TITLE: Program Director
FOCUS AREAS: Violence prevention, leadership development, capacity building and innovation
CONTACT: (818) 702–1900; firstname.lastname@example.org
PROFILE: Julio Marcial serves as a program director at CWF and specializes in grantmaking related to preventing violence and promoting strong community leadership. He is responsible for reviewing letters of interest, evaluating grant proposals, conducting site visits, making funding recommendations, and monitoring active grants. Marcial’s bio on the CWF website shares:
Julio Marcial is a program director at The California Wellness Foundation where he currently manages grantmaking related to violence prevention, leadership development, capacity building and innovation. His responsibilities include reviewing letters of interest, requesting and evaluating grant proposals, conducting site visits, making funding recommendations and monitoring active grants.
In 1998, Marcial joined the Cal Wellness communications department, and was appointed program director in 2007. Previously, Marcial held a fellowship through the Committee on Institutional Cooperation at the Rackham School of Graduate Studies at the University of Michigan, Ann Arbor, where his thesis focused on the importance of a multidisciplinary approach to addressing child sexual abuse.
Marcial is an appointed member of the Juvenile Justice Standing Committee of the California Board of State and Community Corrections, and a member of the World Health Organization’s Violence Prevention Alliance Advisory Committee, the Executives’ Alliance to Expand Opportunities for Boys and Men of Color, and the Centers for Disease Control and Prevention’s Urban Networks to Increase Thriving Youth.

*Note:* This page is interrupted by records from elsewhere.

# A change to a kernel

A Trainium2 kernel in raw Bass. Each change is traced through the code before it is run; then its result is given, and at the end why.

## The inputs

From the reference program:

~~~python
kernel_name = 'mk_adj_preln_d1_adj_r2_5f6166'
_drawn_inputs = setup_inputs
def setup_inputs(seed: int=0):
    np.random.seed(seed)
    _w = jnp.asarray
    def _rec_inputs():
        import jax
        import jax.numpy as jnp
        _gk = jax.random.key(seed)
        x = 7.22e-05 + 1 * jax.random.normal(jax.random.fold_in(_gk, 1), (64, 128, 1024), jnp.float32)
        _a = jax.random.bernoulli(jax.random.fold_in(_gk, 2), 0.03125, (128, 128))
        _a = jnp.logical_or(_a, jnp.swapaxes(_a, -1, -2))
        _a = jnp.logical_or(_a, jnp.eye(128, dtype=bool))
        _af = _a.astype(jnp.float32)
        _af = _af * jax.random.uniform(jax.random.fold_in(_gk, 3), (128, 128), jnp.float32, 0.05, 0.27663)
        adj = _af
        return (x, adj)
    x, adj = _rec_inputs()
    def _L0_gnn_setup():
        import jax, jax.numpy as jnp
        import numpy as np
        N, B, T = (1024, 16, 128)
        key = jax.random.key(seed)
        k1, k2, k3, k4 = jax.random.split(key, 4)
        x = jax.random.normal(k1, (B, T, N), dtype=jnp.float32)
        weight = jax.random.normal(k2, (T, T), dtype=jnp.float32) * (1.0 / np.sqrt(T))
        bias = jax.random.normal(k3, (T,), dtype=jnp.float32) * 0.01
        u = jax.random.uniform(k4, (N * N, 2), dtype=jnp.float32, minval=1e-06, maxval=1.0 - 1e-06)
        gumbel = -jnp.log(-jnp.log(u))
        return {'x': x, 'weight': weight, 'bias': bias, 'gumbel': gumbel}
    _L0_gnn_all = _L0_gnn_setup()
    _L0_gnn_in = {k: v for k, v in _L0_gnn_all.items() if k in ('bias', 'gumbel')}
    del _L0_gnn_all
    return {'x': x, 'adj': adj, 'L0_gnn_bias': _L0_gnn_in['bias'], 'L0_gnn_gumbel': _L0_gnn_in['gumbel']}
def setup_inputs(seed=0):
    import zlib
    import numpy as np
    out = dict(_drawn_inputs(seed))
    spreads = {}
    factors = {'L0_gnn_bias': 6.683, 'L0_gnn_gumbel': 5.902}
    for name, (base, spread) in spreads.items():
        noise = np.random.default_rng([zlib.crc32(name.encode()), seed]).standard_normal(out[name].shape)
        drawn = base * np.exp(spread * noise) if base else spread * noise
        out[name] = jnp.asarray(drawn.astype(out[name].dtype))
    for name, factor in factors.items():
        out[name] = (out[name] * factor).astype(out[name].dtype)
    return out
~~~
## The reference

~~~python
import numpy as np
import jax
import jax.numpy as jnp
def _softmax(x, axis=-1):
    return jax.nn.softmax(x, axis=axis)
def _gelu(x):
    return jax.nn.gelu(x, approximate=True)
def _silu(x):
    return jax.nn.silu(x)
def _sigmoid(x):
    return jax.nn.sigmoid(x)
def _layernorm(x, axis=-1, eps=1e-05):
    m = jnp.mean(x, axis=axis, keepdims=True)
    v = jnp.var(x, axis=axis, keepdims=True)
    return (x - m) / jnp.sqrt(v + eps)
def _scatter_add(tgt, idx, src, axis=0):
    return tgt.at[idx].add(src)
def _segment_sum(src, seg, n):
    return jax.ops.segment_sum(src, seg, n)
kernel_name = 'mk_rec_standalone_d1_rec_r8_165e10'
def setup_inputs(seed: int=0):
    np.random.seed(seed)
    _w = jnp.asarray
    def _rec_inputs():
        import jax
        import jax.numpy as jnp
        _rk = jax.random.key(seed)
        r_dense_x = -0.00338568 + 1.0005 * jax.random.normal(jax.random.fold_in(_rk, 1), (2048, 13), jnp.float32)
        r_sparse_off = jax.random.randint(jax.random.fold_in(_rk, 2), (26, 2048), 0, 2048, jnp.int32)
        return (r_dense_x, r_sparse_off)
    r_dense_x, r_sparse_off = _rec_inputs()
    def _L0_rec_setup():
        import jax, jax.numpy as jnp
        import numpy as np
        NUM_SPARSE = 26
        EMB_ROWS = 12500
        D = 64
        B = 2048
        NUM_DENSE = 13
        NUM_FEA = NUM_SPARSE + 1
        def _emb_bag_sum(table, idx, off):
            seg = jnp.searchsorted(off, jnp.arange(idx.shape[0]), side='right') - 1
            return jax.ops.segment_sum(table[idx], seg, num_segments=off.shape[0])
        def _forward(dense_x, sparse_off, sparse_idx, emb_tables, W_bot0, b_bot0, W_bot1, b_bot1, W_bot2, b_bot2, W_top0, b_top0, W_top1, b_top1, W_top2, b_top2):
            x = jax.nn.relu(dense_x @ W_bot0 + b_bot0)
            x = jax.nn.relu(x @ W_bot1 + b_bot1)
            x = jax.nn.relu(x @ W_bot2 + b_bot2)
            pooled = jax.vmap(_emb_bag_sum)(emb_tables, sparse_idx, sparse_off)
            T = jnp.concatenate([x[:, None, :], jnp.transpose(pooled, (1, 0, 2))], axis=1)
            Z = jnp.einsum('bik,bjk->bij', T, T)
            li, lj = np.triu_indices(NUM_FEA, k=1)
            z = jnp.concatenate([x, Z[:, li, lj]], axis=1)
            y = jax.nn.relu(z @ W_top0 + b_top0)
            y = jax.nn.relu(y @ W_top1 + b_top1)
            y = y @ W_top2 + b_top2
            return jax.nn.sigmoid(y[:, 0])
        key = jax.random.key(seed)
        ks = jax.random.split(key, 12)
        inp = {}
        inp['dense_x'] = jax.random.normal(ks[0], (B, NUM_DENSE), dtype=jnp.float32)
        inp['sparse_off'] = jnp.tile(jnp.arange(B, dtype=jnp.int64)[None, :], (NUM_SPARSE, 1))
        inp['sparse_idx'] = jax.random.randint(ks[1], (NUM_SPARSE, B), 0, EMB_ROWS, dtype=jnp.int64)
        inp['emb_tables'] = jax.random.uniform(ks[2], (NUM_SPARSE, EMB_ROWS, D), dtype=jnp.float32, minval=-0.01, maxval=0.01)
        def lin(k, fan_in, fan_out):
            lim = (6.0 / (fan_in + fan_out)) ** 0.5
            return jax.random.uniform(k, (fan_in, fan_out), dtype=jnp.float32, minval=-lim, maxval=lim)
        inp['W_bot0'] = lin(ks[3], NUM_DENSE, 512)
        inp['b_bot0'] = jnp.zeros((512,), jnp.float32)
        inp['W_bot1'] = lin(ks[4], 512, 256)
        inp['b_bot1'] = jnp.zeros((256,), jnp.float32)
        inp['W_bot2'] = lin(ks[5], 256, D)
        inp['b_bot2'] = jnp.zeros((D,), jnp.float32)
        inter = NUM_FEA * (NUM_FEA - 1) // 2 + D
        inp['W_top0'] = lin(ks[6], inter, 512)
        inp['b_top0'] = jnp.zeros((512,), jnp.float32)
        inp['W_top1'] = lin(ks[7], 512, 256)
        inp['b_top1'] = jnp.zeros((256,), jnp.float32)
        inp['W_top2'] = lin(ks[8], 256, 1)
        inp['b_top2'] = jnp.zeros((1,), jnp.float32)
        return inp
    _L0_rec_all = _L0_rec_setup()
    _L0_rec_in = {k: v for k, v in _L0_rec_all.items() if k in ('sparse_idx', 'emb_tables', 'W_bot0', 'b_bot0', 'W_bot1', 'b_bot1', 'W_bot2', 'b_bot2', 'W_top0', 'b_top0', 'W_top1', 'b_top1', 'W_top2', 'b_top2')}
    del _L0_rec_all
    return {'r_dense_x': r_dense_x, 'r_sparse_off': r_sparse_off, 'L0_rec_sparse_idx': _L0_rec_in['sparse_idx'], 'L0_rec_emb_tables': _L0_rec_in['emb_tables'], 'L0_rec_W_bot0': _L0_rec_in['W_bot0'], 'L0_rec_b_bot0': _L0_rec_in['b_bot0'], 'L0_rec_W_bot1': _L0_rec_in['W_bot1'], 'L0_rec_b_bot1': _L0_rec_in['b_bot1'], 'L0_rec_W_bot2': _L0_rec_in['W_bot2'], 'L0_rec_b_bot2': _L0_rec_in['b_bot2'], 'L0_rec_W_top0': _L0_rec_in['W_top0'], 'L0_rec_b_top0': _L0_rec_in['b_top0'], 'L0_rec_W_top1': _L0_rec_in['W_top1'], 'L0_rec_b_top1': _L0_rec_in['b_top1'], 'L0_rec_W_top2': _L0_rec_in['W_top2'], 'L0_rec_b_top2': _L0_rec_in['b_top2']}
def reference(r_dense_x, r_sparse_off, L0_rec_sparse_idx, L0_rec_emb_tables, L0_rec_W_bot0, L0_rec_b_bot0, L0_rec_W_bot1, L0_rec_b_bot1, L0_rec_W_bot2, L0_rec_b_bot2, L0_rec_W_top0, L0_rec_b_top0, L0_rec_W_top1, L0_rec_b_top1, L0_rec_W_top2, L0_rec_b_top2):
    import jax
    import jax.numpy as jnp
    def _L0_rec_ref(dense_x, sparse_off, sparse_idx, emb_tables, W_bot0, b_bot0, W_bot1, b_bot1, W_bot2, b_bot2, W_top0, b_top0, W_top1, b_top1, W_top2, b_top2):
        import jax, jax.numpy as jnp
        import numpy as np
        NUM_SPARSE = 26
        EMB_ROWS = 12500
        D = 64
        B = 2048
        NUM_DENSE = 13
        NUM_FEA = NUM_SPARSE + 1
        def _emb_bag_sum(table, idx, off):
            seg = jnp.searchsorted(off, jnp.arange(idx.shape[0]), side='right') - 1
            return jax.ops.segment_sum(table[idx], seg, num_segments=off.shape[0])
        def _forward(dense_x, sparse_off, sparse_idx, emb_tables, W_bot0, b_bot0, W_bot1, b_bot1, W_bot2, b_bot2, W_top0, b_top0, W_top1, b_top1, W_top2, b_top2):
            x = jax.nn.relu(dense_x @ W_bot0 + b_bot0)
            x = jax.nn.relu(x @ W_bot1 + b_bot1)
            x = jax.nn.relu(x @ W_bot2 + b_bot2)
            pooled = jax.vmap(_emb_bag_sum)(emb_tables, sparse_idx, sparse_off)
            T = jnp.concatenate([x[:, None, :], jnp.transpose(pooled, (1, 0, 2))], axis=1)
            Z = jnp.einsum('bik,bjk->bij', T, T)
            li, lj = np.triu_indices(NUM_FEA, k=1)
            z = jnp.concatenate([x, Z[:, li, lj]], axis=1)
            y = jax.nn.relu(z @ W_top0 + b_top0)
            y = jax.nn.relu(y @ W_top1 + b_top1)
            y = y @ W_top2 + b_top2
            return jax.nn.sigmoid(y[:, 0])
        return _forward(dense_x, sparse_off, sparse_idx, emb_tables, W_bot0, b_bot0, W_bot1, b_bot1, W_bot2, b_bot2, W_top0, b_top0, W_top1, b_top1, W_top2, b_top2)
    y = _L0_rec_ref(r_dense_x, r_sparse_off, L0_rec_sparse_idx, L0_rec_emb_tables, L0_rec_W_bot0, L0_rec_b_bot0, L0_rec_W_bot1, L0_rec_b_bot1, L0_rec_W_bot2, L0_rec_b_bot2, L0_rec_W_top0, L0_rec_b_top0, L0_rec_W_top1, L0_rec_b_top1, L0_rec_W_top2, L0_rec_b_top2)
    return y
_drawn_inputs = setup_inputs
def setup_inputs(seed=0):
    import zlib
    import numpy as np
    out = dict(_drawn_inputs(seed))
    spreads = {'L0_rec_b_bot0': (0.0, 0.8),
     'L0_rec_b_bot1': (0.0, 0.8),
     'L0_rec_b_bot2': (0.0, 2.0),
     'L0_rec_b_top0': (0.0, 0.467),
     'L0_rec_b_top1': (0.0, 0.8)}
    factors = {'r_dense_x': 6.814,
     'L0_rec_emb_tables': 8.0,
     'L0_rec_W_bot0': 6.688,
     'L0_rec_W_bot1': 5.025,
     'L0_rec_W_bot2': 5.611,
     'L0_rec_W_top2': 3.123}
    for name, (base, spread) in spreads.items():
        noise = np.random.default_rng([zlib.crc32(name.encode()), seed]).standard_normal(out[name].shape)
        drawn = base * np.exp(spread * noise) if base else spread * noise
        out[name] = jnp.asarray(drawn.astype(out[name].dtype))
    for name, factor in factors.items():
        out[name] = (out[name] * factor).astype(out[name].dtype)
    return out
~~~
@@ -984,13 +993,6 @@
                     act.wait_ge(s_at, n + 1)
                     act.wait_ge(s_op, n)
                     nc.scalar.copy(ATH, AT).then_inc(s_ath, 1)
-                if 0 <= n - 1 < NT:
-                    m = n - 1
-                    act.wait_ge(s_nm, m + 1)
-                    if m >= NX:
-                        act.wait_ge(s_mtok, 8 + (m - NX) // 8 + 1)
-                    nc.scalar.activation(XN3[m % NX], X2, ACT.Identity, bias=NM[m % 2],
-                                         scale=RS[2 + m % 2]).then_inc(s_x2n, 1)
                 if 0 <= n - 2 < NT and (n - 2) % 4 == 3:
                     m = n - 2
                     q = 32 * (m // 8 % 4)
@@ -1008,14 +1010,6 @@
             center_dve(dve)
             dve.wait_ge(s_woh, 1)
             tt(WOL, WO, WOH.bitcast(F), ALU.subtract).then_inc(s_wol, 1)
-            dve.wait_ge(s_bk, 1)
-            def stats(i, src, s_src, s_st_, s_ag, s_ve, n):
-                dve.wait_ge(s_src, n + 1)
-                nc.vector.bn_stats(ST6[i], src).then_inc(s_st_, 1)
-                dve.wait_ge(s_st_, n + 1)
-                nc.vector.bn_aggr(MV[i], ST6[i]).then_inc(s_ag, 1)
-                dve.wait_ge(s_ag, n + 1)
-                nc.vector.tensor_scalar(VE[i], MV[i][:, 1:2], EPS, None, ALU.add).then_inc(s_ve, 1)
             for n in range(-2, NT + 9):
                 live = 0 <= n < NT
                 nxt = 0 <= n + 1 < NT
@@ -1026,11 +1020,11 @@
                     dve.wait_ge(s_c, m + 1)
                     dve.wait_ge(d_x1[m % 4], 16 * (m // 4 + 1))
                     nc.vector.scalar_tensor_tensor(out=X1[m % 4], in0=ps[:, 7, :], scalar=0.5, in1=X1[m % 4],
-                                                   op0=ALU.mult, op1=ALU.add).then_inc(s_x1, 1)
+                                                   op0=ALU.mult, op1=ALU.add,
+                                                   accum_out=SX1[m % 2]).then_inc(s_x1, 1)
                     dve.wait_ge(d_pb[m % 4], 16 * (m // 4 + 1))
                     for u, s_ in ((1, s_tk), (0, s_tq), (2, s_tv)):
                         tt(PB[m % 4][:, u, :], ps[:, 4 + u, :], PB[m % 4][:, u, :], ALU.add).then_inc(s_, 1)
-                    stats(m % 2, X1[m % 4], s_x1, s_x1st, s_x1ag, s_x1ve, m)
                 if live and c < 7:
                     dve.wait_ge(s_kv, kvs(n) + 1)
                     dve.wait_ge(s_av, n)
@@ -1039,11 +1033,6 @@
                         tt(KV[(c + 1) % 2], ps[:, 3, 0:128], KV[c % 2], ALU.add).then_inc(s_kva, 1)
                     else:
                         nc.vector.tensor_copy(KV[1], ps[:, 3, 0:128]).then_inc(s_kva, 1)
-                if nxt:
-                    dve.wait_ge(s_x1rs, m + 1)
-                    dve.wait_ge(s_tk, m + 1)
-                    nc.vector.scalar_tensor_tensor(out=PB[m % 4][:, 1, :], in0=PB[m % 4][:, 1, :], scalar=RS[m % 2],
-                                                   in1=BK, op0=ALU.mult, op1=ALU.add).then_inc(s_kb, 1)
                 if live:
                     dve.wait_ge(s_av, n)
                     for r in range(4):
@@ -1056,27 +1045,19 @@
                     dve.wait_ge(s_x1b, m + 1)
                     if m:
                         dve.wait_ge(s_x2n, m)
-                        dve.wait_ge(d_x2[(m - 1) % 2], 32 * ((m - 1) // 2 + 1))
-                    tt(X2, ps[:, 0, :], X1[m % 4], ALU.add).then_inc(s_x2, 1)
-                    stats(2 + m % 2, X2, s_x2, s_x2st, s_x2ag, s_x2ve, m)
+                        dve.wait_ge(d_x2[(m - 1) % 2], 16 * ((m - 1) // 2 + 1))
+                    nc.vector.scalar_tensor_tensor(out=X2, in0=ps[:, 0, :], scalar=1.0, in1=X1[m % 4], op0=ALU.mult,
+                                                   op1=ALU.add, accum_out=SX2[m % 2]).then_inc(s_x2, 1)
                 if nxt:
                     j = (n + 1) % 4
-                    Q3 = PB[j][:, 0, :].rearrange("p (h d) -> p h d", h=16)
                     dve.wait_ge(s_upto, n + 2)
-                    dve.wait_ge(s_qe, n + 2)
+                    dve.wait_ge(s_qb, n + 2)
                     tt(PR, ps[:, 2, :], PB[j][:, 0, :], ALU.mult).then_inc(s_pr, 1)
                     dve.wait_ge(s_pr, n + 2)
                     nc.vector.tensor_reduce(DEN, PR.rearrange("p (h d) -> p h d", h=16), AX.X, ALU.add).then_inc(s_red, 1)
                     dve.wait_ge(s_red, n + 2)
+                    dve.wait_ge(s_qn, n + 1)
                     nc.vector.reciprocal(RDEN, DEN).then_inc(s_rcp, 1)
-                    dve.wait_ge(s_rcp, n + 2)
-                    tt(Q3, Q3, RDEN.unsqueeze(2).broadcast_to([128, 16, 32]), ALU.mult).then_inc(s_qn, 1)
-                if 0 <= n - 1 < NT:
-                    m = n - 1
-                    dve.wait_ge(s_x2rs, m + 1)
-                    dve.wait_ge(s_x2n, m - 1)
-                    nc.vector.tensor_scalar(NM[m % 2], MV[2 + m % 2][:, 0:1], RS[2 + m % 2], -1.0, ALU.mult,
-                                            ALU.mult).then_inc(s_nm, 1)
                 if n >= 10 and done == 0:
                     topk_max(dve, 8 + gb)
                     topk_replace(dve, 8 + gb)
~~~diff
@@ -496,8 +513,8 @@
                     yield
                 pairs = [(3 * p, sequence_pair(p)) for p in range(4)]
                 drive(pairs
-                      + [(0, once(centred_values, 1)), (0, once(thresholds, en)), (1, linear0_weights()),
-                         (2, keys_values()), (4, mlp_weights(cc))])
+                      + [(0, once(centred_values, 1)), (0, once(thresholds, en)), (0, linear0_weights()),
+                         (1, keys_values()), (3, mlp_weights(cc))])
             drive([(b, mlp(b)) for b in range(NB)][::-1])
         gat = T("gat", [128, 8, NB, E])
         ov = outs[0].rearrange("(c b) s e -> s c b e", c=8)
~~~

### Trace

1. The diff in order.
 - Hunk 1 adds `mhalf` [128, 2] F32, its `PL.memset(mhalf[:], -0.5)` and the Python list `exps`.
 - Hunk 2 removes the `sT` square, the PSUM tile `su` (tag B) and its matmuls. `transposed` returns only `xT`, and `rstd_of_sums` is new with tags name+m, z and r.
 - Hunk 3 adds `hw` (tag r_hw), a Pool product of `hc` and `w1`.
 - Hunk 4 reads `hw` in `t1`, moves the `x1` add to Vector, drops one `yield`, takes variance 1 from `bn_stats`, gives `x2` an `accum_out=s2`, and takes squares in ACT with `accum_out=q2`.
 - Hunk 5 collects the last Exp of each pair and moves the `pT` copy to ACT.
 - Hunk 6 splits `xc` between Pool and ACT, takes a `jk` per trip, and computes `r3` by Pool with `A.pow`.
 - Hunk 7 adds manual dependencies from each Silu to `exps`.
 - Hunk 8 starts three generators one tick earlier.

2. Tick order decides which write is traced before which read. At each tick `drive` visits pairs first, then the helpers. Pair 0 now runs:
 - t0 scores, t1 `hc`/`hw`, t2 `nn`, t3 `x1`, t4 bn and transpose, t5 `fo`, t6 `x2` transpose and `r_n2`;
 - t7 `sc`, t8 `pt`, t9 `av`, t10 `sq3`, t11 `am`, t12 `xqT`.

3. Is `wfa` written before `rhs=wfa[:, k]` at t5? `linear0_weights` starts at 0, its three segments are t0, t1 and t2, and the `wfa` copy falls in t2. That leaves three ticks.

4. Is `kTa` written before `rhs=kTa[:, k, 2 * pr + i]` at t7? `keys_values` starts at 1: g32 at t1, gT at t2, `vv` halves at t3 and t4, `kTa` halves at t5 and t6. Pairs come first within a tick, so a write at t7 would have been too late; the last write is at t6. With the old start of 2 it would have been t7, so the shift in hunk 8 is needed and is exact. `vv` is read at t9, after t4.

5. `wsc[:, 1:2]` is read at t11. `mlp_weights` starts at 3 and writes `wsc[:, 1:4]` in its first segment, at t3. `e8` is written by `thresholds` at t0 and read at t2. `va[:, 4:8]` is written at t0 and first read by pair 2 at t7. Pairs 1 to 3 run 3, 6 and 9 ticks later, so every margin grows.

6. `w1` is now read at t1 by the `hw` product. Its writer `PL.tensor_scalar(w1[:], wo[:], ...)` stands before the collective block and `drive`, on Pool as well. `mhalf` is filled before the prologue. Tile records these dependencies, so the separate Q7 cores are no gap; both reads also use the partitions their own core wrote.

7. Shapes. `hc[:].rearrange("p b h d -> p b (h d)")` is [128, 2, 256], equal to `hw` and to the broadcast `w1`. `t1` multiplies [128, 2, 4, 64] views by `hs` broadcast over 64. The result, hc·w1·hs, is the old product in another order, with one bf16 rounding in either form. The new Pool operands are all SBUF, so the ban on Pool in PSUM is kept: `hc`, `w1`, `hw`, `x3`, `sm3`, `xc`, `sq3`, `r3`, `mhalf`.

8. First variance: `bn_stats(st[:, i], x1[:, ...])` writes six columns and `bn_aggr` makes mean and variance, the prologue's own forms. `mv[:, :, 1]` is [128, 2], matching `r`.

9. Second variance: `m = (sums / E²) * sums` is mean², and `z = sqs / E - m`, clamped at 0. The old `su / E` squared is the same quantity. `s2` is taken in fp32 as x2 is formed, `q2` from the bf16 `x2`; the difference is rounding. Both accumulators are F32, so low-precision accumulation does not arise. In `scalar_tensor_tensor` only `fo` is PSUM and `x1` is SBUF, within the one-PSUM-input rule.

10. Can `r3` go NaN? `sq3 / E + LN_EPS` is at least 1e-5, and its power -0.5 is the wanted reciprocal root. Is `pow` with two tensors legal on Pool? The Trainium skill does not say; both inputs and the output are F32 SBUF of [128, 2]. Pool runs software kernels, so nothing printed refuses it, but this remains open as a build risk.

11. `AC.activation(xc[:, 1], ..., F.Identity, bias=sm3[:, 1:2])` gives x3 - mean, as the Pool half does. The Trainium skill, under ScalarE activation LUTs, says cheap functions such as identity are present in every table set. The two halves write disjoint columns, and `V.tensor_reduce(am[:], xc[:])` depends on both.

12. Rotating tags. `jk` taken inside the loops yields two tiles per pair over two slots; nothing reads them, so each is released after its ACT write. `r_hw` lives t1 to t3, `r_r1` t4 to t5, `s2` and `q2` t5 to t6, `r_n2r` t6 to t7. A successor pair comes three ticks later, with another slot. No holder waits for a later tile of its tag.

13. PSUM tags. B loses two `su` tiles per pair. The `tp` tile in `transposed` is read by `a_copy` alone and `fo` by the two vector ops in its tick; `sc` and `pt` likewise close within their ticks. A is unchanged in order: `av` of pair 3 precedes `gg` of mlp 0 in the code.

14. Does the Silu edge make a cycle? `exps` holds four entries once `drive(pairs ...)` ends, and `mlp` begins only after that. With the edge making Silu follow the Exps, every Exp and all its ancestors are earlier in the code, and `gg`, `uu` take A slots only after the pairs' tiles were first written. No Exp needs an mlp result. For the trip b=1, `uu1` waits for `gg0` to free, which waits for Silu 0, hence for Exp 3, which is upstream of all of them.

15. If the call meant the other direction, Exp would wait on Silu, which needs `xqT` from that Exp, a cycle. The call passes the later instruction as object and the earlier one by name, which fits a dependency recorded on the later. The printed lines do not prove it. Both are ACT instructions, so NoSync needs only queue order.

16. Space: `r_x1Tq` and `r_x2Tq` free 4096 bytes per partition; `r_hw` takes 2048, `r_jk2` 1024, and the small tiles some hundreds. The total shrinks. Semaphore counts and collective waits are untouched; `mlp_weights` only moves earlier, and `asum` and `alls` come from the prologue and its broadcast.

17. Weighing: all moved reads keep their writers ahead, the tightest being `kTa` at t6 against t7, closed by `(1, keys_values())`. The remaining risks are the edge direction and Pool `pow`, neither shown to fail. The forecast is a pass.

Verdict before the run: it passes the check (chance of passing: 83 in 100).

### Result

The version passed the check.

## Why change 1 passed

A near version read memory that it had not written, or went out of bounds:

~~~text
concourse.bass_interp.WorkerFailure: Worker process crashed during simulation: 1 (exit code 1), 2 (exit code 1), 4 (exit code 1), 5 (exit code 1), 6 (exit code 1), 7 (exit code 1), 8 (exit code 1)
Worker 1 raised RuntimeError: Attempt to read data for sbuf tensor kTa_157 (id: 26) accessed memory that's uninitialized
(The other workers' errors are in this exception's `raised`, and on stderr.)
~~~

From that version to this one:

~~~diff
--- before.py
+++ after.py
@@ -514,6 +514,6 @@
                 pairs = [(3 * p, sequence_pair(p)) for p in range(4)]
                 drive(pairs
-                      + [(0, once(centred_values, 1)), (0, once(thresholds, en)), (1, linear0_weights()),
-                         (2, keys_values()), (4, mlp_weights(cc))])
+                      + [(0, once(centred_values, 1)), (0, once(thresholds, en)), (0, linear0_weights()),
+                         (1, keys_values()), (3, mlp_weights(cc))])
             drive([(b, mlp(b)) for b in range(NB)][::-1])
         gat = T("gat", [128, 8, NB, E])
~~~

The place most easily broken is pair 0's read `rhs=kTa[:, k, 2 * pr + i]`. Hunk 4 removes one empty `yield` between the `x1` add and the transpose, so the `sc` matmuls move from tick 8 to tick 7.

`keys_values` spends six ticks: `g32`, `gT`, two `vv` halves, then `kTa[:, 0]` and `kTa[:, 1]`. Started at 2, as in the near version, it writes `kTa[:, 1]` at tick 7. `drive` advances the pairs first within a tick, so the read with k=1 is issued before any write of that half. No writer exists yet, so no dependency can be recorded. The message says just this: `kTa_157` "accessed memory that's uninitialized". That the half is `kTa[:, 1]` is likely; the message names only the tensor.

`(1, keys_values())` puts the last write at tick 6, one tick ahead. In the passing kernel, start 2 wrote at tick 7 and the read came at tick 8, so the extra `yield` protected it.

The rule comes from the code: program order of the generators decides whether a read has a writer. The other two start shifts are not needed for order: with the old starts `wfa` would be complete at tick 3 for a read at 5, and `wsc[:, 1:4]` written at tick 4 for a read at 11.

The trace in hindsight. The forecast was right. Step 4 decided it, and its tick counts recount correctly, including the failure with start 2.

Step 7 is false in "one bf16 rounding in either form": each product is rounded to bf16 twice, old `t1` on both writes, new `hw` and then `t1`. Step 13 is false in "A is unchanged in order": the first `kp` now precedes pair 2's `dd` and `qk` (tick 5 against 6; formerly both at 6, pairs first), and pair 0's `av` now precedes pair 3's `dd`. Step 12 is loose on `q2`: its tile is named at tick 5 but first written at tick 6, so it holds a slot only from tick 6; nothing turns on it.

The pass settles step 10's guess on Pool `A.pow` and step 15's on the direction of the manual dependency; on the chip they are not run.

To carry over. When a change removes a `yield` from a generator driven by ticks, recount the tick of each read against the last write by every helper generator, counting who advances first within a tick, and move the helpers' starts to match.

He is also a board member of T.R.U.S.T. South LA and a 2014 American Express NGen Fellow. Previously, he was on the board for the All For One Youth Mentoring Program, the Los Angeles Music and Art School, and Hispanics in Philanthropy.
Marcial earned a bachelor’s degree in sociology of mass communications from the University of California, Santa Barbara, where he was awarded an American Sociological Association fellowship to study racial and ethnic disparities in the California juvenile justice system.